Sensitivity Analysis

To assess the robustness of the multinomial logistic findings, we compare our findings against the following alternative specifications: (1) excluding sample weights; (2) excluding CEM weights and variables; and (3) using a four-year college degree as a cutoff point for education. Our results are broadly consistent with these alternative specifications (see the online supplementary materials, appendix E).

Results

Describing Common Patterns of Women's Work and Family Trajectories

Using sequence and cluster analysis, we identify eight work‒family clusters that fall into the broad patterns of work‒family life courses hypothesized earlier (see Figure 1).6

H1a: Steady Work With Motherhood

Three clusters share steady, full-time LFA across the life course but differ in the timing and parity of motherhood, as well as its partnership context.

Working and partnered early mothers (18% of the sample) enter parenthood (coupled with partnership) early and have, on average, about two children. Women in this cluster experience steady full-time employment from ages 23 to 50, spending more than 71% of the months observed working at least full-time and only 14% not working.

Working and partnered later mothers (9% of the sample) differ from the preceding group in two important respects: they delay both partnership and motherhood, and most have only one child. On average, they spend only 16% of the observation months (from ages 23 to 50) not employed and 69% working at least full-time.

Similarly, working and single mothers (17% of the sample) spend 68% of the months between ages 23 and 50 working full-time and only 13% not working. But for most of that time they are single with children living in their household; while most enter a partnership at some point in time, these partnerships are short-lived.

H1b: Steady Work Without Motherhood

Two clusters share steady, full-time LFA without children. They differ in the intensity of their work hours and their partnership status.

Working and partnered women (9% of the sample) partner later, and at age 50 most are childless; all display continuous full-time employment from early adulthood to midlife.

Overworked and single women (11% of the sample) remain childless and, in general, unpartnered up to age 50. Employed full-time and continuously from early to midlife, they work the longest hours and are most likely to be overworked, spending 18% of the observation window working more than 50 hours per week.

H1c: Pulled-Back Work With Partnered Motherhood

Two clusters exhibit pulled-back work with partnered motherhood; they differ in LFA timing and intensity, as well as in the timing and parity of partnered motherhood.

Stay-at-home and partnered mothers (16% of the sample) have an early onset and high level of fertility: a large majority have at least three children, most born within a partnership. In line with an early onset of fertility, we also observe children leaving the household when the women enter their 40s. These women spend, on average, 33% of their time between ages 23 and 50 out of the paid workforce, usually synchronizing their fertility transitions with their labor force participation. While there is some heterogeneity in women's work trajectories, some women in this cluster start to work as children start leaving the home.

Part-time working and partnered mothers (10% of the sample) average only two children and experience a later onset of partnered fertility, concentrated in their late 20s.

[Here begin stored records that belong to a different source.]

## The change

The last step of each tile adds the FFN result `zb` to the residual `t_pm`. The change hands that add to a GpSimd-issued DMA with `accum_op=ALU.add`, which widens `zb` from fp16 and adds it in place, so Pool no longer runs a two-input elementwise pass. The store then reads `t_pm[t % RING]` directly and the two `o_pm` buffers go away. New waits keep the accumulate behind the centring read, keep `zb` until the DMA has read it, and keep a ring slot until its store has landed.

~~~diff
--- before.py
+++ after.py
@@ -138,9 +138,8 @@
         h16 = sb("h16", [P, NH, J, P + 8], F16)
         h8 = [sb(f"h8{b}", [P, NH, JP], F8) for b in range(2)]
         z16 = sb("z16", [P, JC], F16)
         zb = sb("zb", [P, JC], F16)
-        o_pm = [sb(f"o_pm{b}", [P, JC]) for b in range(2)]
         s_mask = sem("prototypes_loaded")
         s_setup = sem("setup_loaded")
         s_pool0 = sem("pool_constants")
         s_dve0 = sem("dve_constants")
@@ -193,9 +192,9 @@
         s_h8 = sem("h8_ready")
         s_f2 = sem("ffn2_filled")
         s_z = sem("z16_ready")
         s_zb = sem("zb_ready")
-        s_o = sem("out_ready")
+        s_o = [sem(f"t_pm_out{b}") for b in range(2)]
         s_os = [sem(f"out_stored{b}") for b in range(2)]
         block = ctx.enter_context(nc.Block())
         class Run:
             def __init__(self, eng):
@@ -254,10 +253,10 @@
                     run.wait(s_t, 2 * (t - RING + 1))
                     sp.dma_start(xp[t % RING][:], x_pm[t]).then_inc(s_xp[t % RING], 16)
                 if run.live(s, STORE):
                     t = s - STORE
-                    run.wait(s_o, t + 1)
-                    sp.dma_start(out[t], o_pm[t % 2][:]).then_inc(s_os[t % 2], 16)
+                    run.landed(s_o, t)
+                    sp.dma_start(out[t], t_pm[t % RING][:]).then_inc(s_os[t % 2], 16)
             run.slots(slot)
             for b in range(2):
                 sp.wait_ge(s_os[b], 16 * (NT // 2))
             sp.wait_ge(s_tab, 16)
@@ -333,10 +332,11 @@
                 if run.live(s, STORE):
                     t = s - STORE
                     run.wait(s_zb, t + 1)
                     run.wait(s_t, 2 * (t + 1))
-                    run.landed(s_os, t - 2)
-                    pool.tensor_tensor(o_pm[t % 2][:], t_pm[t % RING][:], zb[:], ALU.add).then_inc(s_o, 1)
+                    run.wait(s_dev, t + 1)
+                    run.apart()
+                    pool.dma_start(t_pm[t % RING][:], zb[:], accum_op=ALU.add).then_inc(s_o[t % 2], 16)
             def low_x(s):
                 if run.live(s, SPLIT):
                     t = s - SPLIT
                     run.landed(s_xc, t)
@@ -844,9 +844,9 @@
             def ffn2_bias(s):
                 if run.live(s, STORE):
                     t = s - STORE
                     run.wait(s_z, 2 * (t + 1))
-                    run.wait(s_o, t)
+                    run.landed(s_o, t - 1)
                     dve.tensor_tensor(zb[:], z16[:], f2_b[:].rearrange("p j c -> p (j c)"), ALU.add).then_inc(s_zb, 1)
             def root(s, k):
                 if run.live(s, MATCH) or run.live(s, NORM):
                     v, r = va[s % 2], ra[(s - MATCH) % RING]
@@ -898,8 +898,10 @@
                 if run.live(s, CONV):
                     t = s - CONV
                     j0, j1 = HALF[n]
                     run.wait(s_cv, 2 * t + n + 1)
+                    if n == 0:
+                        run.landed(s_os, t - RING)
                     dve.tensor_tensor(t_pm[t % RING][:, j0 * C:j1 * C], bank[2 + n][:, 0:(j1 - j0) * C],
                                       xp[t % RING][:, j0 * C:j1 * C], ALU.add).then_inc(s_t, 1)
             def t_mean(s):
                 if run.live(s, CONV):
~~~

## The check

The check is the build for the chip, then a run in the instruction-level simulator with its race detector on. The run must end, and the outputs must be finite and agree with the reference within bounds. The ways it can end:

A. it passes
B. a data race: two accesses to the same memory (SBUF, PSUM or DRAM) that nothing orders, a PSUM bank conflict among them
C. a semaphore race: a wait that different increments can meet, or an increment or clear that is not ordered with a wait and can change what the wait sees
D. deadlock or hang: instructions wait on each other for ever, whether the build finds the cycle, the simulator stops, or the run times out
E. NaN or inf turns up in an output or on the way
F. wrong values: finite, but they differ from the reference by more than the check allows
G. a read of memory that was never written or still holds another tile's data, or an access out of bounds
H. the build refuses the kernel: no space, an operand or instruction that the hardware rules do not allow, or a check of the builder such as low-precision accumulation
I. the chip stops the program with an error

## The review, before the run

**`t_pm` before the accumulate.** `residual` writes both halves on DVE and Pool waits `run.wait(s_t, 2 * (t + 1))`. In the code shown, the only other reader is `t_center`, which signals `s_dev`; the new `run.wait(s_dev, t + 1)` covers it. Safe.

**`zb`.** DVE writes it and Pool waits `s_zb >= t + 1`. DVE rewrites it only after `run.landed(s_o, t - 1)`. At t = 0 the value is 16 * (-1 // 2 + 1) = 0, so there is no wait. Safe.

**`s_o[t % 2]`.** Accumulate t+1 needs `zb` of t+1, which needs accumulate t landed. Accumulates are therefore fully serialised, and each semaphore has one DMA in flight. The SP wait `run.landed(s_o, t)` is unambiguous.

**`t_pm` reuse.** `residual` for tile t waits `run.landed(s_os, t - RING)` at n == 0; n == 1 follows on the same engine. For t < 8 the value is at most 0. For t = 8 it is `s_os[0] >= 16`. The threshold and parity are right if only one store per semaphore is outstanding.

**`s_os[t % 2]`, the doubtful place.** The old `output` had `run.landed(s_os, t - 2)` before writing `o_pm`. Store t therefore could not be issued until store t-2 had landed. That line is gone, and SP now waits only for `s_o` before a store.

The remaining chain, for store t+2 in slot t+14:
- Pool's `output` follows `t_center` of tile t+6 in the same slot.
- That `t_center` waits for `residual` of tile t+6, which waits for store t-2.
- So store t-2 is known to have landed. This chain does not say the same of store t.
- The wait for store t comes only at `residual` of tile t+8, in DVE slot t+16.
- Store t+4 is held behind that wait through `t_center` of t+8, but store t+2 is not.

While they differ somewhat in LFA, they are the women most likely to work part-time. Again, their work pattern appears closely associated with childbearing, with a higher rate of withdrawal from full-time work between ages 23 and 30 and a return to part-time work above age 35.

H1d: Interrupted Work With Single Motherhood

Single mothers with interrupted work (10% of the sample) bear children early and have low LFA. By age 23, three quarters of women in this cluster are already mothers. While they differ somewhat in partnership status, most are single mothers, and their partnerships are short-lived. Again, because of their early onset of fertility, we observe children moving out of the household when women are in their 40s. These women are out of the labor force much of the time, with short spells of employment, and they are two to three times as likely to be unemployed as women in any other work‒family cluster.

How Does College Education Shape Women's Work and Family Trajectories by Race and Ethnicity?

Hypotheses 2a–2d specify how college education is associated with each expected pattern of work‒family life course by women's race and ethnicity. In the following, we first describe how we interpret interactions in nonlinear models, and then focus on those associations.

We apply recent methodological recommendations on effect heterogeneity in nonlinear models to address whether and how the effects of college education on women's work‒family trajectories vary by race and ethnicity (Bloome and Ang 2020; Mize 2019; Mize et al. 2019). We present all results on the probability scale.7 We first present the average predicted probabilities of each work‒family cluster for the six combinations of the race and ethnicity variable and the college education variable (Figure 2). We then show the average marginal effects (AMEs) of college education by race and ethnicity for each work‒family cluster, and whether these effects differ by race and ethnicity (contrast of margins) (Table 3). All average predicted probabilities and AMEs are calculated for each woman in the sample and averaged out by race and ethnicity.8

H2a: Steady Work With Motherhood

The association between college education and steady work is inconsistent: it is positive for partnered women, but negative for unpartnered ones, and it varies by race and ethnicity. In the working and partnered clusters of both early and later mothers, the AMEs of college education are positive and statistically significant for Black women only and differ from those of White (but not Latina) women. In contrast, the AMEs of college education for working and single mothers are moderate and negative for all women in this group and reach statistical significance for Black and White (but not Latina) women.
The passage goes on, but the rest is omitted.